(Recorded data)
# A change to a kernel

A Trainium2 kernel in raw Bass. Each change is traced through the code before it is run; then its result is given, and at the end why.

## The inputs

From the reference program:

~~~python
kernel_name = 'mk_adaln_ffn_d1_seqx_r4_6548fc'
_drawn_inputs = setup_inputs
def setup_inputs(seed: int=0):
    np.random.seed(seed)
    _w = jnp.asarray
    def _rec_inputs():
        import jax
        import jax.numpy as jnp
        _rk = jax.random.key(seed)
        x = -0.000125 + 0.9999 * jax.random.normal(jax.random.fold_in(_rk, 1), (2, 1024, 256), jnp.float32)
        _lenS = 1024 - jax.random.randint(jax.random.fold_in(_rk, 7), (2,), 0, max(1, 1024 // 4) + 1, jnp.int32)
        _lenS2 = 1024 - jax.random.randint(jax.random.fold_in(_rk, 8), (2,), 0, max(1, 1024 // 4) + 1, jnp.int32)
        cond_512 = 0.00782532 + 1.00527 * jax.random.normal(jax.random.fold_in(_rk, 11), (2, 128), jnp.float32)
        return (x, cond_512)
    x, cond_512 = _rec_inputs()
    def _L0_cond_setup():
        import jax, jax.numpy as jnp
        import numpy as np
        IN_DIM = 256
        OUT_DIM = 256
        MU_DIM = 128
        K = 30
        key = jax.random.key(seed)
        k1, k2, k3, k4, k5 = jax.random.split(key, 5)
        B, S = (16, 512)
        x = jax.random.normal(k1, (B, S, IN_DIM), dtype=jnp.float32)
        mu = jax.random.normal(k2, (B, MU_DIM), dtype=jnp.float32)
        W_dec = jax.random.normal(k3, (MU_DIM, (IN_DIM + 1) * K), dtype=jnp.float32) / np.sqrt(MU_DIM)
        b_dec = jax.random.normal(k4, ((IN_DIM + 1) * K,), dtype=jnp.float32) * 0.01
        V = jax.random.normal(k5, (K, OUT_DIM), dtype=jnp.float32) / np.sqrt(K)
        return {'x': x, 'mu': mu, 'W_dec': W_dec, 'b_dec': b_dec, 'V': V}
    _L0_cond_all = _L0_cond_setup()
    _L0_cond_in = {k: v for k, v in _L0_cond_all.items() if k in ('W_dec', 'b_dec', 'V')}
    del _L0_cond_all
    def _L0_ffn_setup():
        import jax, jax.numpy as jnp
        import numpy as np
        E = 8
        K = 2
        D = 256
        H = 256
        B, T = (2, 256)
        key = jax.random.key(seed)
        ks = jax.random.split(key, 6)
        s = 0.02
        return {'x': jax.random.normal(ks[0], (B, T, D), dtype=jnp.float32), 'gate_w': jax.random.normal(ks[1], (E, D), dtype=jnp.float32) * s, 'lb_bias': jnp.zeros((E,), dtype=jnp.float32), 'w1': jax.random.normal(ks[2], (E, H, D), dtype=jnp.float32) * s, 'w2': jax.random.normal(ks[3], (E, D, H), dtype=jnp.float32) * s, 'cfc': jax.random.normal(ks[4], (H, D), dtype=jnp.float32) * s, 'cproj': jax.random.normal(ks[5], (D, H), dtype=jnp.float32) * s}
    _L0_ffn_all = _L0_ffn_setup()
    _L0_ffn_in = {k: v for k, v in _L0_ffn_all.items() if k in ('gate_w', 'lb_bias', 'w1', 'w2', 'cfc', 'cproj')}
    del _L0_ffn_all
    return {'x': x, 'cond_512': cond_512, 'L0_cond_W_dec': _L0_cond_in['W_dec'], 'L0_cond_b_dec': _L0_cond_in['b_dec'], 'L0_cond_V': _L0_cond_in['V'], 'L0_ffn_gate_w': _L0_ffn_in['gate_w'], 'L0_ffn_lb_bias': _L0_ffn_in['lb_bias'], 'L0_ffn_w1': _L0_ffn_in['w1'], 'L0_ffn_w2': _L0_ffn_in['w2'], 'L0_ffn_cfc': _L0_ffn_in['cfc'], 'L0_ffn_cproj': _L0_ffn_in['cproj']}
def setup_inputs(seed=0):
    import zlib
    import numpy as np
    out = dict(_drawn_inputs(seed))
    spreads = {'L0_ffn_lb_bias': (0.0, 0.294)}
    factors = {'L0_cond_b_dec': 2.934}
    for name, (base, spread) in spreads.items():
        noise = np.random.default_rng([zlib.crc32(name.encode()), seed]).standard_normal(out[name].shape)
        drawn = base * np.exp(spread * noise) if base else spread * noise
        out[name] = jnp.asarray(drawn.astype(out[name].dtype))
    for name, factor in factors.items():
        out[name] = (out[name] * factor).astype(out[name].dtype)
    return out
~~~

* _WORK REQUEST_: Work out how many lines of the data hold the string "seed". Reply with that number alone.

* _THE COMPLETED TASK_: 8